The US State Department fact note released prior to the WHO mission during the Trump administration, alleges, without evidence, that some WIV researchers had fallen ill with symptoms consistent with COVID-19 or a common seasonal illness prior to the first publicly confirmed cases in December 2019.
A story by Nicholas Wade in the Bulletin of the Atomic Scientist, says that laboratory scientists experimenting on viruses sometimes insert sequences of so-called "furin enzyme sites" into their genomes in ways that make the virus more infective.
David Baltimore, the Nobel Prize-winning virologist quoted in the article, said when he looked at the sequences in the SARS-CoV-2 genome, he felt he had found compelling evidence for the origin of the virus.
What are the arguments for animal-to-human transmission?
Many scientists believe that natural origins are more likely and see no scientific evidence to support the laboratory leak theory. Kristian G. Andersen, a scientist at Scripps Research who has carried out extensive research on the coronavirus, Ebola, and other pathogens that can be transmitted from animals to humans, said similar genome sequences occur naturally in the coronavirus and are unlikely to be manipulated in the manner described by Baltimore for experiments.

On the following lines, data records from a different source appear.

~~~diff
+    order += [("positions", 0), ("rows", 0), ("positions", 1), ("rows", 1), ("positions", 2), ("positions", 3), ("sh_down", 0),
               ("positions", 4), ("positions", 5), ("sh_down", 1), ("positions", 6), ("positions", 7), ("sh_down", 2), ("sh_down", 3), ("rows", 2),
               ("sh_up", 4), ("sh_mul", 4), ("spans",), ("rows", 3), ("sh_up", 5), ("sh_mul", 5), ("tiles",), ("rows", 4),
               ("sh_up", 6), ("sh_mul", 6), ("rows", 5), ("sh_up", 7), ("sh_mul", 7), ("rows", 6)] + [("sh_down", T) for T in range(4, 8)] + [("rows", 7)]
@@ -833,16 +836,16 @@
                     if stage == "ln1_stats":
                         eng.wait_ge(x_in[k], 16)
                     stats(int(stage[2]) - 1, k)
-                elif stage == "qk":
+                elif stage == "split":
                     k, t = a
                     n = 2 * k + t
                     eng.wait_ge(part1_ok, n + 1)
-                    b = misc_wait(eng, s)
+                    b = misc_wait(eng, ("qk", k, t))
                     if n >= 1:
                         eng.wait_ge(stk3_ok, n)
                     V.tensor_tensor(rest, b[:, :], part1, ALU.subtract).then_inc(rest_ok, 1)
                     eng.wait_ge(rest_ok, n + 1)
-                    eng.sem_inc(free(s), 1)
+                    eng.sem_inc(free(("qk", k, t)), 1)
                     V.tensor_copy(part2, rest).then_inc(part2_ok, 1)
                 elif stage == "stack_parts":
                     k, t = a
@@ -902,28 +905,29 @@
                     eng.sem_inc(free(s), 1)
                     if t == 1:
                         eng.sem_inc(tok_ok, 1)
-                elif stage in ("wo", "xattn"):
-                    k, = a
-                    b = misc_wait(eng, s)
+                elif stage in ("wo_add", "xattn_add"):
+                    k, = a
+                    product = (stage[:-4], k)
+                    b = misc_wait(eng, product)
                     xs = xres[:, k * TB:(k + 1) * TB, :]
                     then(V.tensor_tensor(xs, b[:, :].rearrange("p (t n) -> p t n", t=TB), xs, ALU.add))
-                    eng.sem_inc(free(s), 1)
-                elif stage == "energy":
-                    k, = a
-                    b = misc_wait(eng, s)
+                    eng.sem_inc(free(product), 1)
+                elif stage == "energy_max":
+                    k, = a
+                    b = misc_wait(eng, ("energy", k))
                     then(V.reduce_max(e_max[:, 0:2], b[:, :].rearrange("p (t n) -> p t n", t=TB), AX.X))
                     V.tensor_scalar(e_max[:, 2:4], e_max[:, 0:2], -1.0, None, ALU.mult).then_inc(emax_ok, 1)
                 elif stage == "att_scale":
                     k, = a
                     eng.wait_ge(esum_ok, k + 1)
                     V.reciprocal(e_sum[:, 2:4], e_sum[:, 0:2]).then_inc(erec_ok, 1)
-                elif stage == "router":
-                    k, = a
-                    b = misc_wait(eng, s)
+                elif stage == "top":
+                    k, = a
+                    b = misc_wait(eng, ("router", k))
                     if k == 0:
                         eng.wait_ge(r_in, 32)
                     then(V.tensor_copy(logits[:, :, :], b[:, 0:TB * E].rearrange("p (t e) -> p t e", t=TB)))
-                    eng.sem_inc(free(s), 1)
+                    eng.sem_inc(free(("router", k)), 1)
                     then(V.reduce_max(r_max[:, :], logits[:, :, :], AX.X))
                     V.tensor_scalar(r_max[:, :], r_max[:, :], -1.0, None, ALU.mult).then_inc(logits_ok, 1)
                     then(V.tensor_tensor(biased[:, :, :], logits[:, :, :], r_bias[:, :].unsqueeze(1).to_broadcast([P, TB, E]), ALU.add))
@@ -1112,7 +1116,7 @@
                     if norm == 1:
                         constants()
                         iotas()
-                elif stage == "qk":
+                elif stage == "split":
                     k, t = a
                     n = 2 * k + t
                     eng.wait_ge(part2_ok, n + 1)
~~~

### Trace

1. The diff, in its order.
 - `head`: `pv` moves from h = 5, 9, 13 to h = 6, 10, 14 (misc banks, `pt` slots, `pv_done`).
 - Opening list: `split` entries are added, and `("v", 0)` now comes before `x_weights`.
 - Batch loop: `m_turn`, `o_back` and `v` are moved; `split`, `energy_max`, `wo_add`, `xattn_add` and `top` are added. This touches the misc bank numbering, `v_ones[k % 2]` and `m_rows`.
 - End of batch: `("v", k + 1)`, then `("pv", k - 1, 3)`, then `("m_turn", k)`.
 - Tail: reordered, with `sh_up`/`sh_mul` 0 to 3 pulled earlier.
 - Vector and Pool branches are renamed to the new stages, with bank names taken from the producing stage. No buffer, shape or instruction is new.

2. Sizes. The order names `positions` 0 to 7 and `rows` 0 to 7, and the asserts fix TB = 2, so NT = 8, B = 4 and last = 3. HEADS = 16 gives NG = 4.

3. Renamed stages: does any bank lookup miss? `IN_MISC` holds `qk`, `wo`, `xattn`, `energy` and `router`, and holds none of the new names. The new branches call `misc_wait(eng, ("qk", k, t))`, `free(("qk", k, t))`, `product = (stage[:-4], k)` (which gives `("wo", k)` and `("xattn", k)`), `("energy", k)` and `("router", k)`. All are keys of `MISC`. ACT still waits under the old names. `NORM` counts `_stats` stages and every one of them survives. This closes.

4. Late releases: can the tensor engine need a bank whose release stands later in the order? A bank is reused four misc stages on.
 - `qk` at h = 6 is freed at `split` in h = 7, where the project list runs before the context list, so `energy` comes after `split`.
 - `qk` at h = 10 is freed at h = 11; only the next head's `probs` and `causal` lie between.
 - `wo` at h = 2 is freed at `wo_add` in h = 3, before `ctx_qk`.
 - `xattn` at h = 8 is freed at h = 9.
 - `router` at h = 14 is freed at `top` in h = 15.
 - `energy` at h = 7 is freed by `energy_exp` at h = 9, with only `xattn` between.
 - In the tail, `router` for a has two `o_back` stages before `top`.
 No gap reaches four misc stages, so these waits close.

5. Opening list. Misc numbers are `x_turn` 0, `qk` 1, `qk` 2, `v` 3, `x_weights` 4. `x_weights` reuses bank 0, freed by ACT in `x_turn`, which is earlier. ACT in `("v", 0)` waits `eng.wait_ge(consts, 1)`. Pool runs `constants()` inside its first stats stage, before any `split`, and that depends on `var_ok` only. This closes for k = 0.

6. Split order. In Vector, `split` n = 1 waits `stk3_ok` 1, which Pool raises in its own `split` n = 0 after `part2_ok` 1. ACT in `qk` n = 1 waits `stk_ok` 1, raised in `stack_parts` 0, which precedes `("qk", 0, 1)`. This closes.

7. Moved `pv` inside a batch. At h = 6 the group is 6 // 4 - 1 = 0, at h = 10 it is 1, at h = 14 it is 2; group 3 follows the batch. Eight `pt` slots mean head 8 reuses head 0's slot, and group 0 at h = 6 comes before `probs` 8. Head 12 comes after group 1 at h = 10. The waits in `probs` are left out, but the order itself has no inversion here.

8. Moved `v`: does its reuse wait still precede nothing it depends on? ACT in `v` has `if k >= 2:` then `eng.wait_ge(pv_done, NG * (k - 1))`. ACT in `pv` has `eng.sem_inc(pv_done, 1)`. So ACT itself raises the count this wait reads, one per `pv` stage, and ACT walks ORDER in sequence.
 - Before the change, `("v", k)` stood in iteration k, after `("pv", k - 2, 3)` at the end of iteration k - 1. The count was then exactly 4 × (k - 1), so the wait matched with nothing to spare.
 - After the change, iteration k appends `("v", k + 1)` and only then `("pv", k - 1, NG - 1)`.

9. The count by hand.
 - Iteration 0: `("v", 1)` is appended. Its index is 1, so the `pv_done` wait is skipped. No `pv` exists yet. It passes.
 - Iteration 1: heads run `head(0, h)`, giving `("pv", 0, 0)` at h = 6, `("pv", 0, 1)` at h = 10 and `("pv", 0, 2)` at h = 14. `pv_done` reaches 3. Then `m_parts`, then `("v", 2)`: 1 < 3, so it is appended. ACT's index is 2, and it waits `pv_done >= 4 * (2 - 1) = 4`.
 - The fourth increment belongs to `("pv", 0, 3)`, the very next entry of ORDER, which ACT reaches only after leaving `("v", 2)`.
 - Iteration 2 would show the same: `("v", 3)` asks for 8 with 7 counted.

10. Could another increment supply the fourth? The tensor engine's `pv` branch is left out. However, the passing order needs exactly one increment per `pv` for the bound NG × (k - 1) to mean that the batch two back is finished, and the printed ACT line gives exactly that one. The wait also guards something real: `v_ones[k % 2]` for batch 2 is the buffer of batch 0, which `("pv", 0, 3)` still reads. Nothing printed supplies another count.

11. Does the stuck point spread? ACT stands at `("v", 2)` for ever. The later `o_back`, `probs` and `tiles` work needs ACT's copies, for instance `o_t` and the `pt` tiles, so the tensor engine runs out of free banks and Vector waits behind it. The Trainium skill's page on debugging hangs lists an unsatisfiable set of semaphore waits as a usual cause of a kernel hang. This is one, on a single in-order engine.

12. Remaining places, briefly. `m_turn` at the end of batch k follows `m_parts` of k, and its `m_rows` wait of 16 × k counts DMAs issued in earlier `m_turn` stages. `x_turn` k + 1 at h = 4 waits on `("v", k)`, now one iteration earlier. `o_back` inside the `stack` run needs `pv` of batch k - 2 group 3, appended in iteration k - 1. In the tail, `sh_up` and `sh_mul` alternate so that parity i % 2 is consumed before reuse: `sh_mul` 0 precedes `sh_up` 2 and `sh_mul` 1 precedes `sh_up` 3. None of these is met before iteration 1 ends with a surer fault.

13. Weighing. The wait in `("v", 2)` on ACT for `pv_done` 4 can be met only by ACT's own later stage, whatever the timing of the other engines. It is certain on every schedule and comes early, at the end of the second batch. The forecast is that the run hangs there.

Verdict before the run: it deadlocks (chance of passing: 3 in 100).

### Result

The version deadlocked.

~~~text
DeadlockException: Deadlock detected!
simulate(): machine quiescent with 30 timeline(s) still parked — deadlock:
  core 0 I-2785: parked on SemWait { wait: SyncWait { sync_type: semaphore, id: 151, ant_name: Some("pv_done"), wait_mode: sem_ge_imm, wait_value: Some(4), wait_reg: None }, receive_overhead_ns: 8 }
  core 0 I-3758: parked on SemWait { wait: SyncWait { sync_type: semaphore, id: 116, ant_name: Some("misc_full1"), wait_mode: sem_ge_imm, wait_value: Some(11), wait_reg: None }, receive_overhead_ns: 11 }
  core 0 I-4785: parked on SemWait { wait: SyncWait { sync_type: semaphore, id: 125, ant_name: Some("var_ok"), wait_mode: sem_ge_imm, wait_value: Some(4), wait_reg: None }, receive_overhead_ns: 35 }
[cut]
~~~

Scientists who favor the hypothesis of the origins of nature rely largely on history. Some of the deadliest new diseases of the past century have been traced to human interactions with wildlife and domestic animals, including the first epidemics of SARS (bats), MERS-CoV (camels), Ebola (bat or non-human primates), and Nipah virus ( bat).
While the source of the animal has not been identified so far, evidence from stalls in the wildlife section of a wildlife market in Wuhan after the outbreak tested positive, suggesting either infected animals or humans handling the animals.
Any new information that can be used to prove one of these theories?
The scientists' March 4 letter to WHO refocused attention on the laboratory leak scenario, but provided no new evidence. Nor has any definite evidence of the origin of nature emerged.
US President Joe Biden on May 26 said his national security staff did not believe there was enough information to judge one theory as more likely than another. He instructs intelligence officials to gather and analyze information that can approach a definitive conclusion and report back within 90 days. This was reported by Antara from Reuters, Friday, May 28.